Stored items:
---------------
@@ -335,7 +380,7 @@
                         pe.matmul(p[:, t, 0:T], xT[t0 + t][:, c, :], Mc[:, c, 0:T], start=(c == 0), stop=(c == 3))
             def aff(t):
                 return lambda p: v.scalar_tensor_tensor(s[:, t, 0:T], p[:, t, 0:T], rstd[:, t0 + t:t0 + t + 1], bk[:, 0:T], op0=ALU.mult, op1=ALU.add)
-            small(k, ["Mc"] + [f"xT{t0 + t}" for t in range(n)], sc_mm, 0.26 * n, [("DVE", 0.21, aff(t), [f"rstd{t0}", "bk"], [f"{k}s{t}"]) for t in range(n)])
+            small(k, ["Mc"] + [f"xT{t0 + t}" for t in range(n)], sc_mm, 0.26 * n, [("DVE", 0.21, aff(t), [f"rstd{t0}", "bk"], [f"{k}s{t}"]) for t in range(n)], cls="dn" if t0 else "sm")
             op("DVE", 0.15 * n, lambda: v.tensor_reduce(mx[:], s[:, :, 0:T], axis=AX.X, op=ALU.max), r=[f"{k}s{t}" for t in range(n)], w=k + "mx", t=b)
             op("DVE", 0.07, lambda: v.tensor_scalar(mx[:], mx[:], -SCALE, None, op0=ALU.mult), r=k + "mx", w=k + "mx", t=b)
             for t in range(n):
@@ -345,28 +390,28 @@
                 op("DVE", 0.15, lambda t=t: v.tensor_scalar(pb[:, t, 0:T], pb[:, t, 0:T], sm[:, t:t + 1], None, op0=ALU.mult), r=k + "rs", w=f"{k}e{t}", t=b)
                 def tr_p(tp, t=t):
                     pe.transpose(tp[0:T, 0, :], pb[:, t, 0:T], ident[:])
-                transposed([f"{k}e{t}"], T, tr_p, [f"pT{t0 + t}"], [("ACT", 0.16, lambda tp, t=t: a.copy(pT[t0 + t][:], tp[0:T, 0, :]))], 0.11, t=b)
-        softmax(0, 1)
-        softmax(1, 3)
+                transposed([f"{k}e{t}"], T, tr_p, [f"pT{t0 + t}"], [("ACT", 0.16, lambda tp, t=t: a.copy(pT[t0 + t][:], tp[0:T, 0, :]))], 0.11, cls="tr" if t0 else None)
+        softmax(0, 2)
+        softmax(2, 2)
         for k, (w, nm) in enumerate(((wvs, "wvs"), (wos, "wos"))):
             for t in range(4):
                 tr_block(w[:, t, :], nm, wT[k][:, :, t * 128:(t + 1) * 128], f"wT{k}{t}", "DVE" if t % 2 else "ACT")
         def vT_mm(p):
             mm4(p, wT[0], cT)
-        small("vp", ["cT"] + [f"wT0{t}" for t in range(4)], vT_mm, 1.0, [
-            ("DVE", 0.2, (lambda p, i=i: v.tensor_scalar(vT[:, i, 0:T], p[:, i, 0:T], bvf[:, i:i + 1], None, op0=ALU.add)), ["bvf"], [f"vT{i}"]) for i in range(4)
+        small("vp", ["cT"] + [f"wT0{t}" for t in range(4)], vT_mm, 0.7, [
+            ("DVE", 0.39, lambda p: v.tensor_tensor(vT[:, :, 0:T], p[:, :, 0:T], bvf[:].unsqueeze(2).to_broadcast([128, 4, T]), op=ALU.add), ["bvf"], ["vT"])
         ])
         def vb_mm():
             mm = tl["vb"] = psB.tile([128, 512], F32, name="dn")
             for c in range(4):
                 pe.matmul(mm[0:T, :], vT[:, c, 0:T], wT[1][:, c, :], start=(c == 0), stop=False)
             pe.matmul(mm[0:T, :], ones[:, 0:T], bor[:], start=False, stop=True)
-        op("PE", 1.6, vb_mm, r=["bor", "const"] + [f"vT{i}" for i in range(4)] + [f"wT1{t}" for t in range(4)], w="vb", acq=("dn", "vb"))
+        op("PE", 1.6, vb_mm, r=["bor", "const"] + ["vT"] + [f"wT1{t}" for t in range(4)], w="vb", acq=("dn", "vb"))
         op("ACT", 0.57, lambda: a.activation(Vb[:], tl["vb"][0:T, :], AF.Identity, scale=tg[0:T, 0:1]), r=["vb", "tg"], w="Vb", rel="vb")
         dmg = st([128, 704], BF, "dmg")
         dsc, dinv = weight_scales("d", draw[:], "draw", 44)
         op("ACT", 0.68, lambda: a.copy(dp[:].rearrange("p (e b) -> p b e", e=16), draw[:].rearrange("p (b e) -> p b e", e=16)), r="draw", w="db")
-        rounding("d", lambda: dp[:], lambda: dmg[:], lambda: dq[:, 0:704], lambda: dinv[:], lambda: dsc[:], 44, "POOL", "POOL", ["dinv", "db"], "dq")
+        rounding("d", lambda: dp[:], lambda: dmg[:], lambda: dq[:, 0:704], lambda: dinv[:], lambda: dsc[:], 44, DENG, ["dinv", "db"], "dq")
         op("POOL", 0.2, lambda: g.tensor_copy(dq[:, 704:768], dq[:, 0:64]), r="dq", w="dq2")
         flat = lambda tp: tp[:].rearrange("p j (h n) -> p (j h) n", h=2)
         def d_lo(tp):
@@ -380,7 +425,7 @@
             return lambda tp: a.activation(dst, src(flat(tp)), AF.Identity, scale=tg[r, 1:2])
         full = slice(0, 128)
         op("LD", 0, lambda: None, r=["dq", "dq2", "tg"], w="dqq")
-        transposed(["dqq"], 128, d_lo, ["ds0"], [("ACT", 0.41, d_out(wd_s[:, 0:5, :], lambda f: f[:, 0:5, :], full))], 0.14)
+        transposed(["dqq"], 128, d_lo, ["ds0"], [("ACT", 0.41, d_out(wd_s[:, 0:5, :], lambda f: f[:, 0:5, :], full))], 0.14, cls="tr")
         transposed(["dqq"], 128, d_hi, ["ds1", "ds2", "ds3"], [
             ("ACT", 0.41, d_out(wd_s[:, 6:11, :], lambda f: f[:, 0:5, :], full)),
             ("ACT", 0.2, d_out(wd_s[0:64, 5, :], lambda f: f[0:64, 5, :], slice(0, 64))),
---------------
▸ Task
Take the line with "pe.matmul(mm[0:T, :], vT[:, c, 0:T], wT[1][:, c, :], start=(c" and every line after it in the data, and please reproduce them exactly, leaving out all other lines.

▸ Answer section
                 pe.matmul(mm[0:T, :], vT[:, c, 0:T], wT[1][:, c, :], start=(c == 0), stop=False)
             pe.matmul(mm[0:T, :], ones[:, 0:T], bor[:], start=False, stop=True)
-        op("PE", 1.6, vb_mm, r=["bor", "const"] + [f"vT{i}" for i in range(4)] + [f"wT1{t}" for t in range(4)], w="vb", acq=("dn", "vb"))
+        op("PE", 1.6, vb_mm, r=["bor", "const"] + ["vT"] + [f"wT1{t}" for t in range(4)], w="vb", acq=("dn", "vb"))
         op("ACT", 0.57, lambda: a.activation(Vb[:], tl["vb"][0:T, :], AF.Identity, scale=tg[0:T, 0:1]), r=["vb", "tg"], w="Vb", rel="vb")
         dmg = st([128, 704], BF, "dmg")
         dsc, dinv = weight_scales("d", draw[:], "draw", 44)
         op("ACT", 0.68, lambda: a.copy(dp[:].rearrange("p (e b) -> p b e", e=16), draw[:].rearrange("p (b e) -> p b e", e=16)), r="draw", w="db")
-        rounding("d", lambda: dp[:], lambda: dmg[:], lambda: dq[:, 0:704], lambda: dinv[:], lambda: dsc[:], 44, "POOL", "POOL", ["dinv", "db"], "dq")
+        rounding("d", lambda: dp[:], lambda: dmg[:], lambda: dq[:, 0:704], lambda: dinv[:], lambda: dsc[:], 44, DENG, ["dinv", "db"], "dq")
         op("POOL", 0.2, lambda: g.tensor_copy(dq[:, 704:768], dq[:, 0:64]), r="dq", w="dq2")
         flat = lambda tp: tp[:].rearrange("p j (h n) -> p (j h) n", h=2)
         def d_lo(tp):
@@ -380,7 +425,7 @@
             return lambda tp: a.activation(dst, src(flat(tp)), AF.Identity, scale=tg[r, 1:2])
         full = slice(0, 128)
         op("LD", 0, lambda: None, r=["dq", "dq2", "tg"], w="dqq")
-        transposed(["dqq"], 128, d_lo, ["ds0"], [("ACT", 0.41, d_out(wd_s[:, 0:5, :], lambda f: f[:, 0:5, :], full))], 0.14)
+        transposed(["dqq"], 128, d_lo, ["ds0"], [("ACT", 0.41, d_out(wd_s[:, 0:5, :], lambda f: f[:, 0:5, :], full))], 0.14, cls="tr")
         transposed(["dqq"], 128, d_hi, ["ds1", "ds2", "ds3"], [
             ("ACT", 0.41, d_out(wd_s[:, 6:11, :], lambda f: f[:, 0:5, :], full)),
             ("ACT", 0.2, d_out(wd_s[0:64, 5, :], lambda f: f[0:64, 5, :], slice(0, 64))),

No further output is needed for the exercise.